It rained at Martin’s funeral; Meckil made sure of it.

She wasn’t allowed at the funeral; ancient ancestral promises banned her from hallowed ground across the continent. So she stood outside, under the branches of the linden tree that had Named her, dressed in mourning as befit a widow, heedless of the scandal, and watched, working the Words of the rainfall into Martin’s eulogy.

Her maternal parent, in its favorite guise as an itinerant tinker, its clothing somber and too fine, today, for the role, stepped under the shelter of the tree, studying Meckil thoughtfully.

“He was your first.” It wasn’t a question; a mother knew. She answered anyway.

“Yes.” First love. First human. First death; the first time she’d had to confront, face-to-face, the differences between her people and those they lived beside.

“It gets easier with time.” She tasted the bitter truth in her mother’s words, and winced. She wasn’t sure she wanted to get easier.

“I loved him,” she said defiantly, stupidly.

“That, too, gets easier with time,” Tell murmured. It looked at her, its expression gentle. “Where will you go now?”

Where, indeed. Away from here, of course, choked with memories of Martin and friends of his who would be less kind to his mistress now that he wasn’t here to protect her.

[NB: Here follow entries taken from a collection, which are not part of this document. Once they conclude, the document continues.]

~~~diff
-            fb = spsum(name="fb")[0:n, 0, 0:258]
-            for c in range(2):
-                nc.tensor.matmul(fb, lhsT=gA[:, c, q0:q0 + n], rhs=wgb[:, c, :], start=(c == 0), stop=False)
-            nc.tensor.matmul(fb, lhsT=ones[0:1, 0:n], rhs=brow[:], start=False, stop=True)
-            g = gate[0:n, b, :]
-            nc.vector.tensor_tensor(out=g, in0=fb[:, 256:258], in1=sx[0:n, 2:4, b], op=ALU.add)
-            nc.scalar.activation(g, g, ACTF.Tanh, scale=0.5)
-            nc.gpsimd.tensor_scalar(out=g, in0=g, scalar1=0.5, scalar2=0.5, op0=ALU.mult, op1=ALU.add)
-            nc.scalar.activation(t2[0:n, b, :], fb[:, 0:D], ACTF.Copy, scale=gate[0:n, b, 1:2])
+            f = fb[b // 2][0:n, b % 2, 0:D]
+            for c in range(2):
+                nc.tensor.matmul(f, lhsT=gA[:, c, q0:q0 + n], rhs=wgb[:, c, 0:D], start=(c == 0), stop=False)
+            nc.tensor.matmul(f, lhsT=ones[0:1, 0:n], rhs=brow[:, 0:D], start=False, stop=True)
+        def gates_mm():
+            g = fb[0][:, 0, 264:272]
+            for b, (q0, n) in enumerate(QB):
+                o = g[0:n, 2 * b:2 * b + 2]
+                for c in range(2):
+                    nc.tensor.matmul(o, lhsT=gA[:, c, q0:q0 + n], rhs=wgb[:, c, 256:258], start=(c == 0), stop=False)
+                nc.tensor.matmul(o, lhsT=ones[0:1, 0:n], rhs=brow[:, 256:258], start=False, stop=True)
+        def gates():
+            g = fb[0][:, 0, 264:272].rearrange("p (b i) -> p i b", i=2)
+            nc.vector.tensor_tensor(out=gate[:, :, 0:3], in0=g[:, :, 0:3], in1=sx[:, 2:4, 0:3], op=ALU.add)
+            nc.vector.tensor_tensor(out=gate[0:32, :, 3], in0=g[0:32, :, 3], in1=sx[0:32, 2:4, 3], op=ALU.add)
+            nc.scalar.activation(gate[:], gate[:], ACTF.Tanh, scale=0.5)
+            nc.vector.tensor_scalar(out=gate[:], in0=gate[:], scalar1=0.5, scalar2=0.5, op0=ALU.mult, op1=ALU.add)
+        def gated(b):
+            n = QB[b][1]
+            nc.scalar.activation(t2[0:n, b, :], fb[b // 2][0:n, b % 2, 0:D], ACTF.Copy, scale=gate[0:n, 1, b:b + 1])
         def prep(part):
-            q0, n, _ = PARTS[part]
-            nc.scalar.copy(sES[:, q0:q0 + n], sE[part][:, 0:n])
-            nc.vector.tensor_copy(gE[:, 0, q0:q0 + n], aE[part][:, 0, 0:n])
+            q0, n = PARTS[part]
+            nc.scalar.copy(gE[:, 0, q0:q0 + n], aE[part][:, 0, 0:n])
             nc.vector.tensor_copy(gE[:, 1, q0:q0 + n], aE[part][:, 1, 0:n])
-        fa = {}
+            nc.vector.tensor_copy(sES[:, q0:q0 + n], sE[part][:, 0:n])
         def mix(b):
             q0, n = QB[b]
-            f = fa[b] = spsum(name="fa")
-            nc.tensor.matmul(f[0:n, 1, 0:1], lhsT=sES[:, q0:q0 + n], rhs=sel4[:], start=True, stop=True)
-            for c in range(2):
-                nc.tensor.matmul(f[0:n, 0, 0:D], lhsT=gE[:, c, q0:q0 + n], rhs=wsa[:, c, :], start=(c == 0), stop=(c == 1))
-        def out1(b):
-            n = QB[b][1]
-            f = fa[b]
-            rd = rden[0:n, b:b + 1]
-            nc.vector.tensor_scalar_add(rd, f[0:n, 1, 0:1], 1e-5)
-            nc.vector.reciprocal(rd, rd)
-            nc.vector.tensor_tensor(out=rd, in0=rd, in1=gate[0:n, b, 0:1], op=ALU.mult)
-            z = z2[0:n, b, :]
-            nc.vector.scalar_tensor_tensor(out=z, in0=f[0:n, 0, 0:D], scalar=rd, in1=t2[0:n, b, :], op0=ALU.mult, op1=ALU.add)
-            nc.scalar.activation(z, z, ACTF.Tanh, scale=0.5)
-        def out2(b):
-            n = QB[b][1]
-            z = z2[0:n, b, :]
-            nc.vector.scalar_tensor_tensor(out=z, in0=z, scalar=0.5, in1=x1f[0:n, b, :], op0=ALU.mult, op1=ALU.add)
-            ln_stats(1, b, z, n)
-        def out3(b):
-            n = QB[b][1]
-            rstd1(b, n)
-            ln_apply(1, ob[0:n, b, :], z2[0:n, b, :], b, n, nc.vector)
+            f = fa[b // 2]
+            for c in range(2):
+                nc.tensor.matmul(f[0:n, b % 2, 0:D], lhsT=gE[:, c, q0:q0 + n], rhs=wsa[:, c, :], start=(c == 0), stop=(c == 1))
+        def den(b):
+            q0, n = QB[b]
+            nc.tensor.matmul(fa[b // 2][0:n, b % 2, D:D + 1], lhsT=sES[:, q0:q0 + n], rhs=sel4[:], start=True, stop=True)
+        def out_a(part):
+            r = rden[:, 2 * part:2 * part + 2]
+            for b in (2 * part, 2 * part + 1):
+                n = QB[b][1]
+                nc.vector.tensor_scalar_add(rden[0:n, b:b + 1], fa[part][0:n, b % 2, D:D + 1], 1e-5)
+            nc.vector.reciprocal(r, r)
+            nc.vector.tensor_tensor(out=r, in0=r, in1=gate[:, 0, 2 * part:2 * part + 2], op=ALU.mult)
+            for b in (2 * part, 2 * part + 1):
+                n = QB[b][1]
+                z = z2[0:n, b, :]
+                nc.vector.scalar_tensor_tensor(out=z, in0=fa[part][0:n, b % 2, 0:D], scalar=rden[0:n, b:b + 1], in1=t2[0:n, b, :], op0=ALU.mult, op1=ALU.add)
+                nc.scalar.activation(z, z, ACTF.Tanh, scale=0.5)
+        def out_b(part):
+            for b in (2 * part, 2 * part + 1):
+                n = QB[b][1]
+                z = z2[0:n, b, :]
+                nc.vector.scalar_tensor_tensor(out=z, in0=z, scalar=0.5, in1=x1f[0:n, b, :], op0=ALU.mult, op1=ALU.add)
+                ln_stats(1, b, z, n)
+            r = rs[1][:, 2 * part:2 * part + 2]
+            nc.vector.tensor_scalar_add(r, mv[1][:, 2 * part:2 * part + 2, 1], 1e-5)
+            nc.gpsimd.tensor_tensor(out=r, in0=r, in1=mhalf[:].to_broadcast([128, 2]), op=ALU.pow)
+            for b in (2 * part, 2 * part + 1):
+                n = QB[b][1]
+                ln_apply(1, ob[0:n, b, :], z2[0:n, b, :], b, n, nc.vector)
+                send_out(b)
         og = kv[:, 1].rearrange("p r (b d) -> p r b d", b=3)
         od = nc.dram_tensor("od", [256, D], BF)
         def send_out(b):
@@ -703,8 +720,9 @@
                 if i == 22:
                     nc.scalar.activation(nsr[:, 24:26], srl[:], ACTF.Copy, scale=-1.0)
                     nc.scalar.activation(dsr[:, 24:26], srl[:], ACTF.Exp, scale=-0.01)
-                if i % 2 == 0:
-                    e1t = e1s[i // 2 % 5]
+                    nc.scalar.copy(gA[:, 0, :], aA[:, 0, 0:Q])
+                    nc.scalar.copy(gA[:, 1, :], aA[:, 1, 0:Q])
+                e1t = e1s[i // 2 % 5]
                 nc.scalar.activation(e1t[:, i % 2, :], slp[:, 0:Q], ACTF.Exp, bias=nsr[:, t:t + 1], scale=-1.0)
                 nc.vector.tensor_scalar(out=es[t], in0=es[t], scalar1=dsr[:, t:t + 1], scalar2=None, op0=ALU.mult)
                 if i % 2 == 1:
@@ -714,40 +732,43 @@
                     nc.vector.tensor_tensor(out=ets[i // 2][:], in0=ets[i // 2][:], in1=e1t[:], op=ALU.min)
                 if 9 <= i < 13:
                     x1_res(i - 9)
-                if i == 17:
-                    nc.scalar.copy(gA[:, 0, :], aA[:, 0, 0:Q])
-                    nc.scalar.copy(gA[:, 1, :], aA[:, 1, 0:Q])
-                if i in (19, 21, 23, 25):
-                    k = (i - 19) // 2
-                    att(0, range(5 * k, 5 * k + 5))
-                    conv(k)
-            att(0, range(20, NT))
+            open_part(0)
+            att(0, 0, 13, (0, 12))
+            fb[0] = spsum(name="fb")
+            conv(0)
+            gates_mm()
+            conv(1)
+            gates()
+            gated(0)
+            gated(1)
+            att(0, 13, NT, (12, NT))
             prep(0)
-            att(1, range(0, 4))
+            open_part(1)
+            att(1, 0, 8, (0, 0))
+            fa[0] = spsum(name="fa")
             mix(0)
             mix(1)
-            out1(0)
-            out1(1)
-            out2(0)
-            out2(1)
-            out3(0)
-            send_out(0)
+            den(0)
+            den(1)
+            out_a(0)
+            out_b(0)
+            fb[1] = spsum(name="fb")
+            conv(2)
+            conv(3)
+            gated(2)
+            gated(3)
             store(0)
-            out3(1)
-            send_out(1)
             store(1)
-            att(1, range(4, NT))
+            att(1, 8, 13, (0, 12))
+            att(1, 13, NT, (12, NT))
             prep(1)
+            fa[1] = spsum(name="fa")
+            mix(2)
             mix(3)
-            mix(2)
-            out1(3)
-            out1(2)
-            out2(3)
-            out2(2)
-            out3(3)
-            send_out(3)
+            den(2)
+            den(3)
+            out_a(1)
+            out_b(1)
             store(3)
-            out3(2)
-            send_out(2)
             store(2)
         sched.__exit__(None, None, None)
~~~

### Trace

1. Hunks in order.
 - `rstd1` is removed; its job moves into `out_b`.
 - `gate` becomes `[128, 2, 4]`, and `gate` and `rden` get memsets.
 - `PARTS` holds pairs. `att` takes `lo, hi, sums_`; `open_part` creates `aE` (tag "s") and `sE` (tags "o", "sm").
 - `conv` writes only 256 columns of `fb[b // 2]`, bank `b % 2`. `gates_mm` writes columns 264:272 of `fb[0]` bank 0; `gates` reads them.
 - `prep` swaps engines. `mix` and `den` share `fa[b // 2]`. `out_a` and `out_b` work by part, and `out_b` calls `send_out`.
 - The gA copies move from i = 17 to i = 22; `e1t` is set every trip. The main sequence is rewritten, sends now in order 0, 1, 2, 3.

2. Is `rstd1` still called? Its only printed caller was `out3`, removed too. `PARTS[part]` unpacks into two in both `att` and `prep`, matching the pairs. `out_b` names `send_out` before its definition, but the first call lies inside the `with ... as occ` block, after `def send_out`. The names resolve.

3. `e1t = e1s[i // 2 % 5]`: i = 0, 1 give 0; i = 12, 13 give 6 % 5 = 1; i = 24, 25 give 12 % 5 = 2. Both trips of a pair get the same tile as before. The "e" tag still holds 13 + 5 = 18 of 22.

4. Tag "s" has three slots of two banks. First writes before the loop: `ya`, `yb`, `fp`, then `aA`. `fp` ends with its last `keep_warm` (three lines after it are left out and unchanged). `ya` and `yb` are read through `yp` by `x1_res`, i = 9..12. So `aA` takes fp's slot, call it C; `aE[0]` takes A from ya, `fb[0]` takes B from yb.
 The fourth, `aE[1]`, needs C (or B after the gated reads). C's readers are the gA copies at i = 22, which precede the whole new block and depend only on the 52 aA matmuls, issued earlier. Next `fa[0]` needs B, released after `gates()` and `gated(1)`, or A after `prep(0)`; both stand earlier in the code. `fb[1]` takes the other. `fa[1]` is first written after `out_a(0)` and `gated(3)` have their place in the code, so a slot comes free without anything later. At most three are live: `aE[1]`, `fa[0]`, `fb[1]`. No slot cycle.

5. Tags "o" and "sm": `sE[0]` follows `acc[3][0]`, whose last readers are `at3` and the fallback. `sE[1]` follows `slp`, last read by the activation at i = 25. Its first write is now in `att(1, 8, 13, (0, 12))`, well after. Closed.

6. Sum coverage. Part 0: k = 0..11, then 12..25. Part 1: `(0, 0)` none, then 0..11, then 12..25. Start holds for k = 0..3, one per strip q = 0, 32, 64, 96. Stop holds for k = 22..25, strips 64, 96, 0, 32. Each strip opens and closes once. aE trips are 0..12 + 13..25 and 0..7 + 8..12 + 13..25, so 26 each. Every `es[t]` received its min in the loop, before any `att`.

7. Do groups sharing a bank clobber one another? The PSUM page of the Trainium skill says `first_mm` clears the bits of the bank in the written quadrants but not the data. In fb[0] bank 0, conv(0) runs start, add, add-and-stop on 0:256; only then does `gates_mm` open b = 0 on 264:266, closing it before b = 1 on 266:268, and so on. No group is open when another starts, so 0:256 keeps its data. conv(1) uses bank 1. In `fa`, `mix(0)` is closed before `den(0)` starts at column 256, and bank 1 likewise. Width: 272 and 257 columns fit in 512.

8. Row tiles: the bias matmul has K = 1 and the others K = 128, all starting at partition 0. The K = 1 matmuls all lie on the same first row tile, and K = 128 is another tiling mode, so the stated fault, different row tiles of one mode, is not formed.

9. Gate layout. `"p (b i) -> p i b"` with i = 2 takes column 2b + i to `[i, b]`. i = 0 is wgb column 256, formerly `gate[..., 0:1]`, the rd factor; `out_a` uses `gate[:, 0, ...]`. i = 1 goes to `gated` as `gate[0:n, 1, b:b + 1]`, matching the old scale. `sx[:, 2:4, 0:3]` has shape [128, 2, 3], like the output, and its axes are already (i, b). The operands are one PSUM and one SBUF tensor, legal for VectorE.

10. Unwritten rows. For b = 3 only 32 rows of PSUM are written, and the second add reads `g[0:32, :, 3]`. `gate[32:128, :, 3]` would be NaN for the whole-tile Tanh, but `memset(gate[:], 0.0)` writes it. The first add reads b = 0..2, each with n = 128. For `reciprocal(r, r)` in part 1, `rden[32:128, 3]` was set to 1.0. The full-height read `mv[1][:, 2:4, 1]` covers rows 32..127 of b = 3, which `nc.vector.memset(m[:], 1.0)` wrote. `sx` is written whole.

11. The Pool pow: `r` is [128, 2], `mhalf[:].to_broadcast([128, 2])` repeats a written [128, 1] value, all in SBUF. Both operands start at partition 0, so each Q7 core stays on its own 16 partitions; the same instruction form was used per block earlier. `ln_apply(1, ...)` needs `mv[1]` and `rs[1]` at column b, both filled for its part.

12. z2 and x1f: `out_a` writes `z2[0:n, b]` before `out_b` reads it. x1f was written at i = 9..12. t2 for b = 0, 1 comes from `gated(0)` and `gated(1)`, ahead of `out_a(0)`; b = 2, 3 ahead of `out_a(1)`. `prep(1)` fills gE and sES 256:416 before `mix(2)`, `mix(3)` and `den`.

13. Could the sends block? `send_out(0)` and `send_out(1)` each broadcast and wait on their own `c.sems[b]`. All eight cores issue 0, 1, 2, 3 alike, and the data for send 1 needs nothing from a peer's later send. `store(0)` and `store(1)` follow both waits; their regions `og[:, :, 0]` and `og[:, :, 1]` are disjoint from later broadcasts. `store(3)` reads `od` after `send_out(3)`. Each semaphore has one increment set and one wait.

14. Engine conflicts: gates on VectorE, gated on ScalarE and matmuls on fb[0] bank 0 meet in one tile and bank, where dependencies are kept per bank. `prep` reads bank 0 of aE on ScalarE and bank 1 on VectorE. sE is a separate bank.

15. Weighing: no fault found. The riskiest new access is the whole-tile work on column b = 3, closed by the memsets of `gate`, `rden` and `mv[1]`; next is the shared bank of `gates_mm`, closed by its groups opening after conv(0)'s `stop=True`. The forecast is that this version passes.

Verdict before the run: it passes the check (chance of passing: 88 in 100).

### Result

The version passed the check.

More importantly, away from people who had known 15-year-old Meckil in 1505 and would start murmuring that, seventeen years later, shouldn’t she, possibly, be beginning to show some grey hair, some wrinkles?

She didn’t want to show any grey. Let other Daeva “age gracefully” into dignified adulthood; she wanted to stay fresh, bright, and vibrant forever. But that meant she’d have to leave the countryside she’d grown comfortable in.

Better to leave land altogether. She glared up at Tell defiantly. “I think I’ll go to the Americas,” she declared. The rain around them was beginning to clear, her attention having faded from it.

Her mother looked her over, frowning. “Not like that, you won’t,” it pointed out.

“Of course not.” Meckil had spent childhood as a boy, but, as the Becoming came on it, had decided to slip into the skin of a girl. It was thus that it had met Martin, and so thus that it had been, while he had lived. But, like the land around them, this guise was tainted with his memory. It shed it as it talked.

“An exploration of rugged, untamed land is no place for a woman.” Its voice deepened, its chest flattened, its hips slimmed, the dress and kirtle stretching at its shoulders and drooping over the rest of the new shape.

“Remember,” Tell said gently, in that motherly tone so out of keeping with its current face, “keep your proportions within believability. ‘Oh, my’ is acceptable; ‘Oh my dear Lord in heaven’ is probably not.”

Meckil smirked. “Yes, Mother,” he teased. Holding out a sleeve, he asked, trying out the timbre of his new voice, “could you? Please?”

The proper mannerisms would come with time; another reason to leave this place while he smoothed out the rough edges in his new persona. Right now he still sounded like a girl with a too-deep voice.

It didn’t seem to bother Tell, at least, though it did serve to amuse. Chuckling, it took the sleeve in hand and began murmuring a Working. The dress began sliding under its fingers, shrinking, reshaping into clothing to fit the body. Meckil looked down. “So – my father is well-to-do, but he expects me to find my own path and not rely on him. Close?”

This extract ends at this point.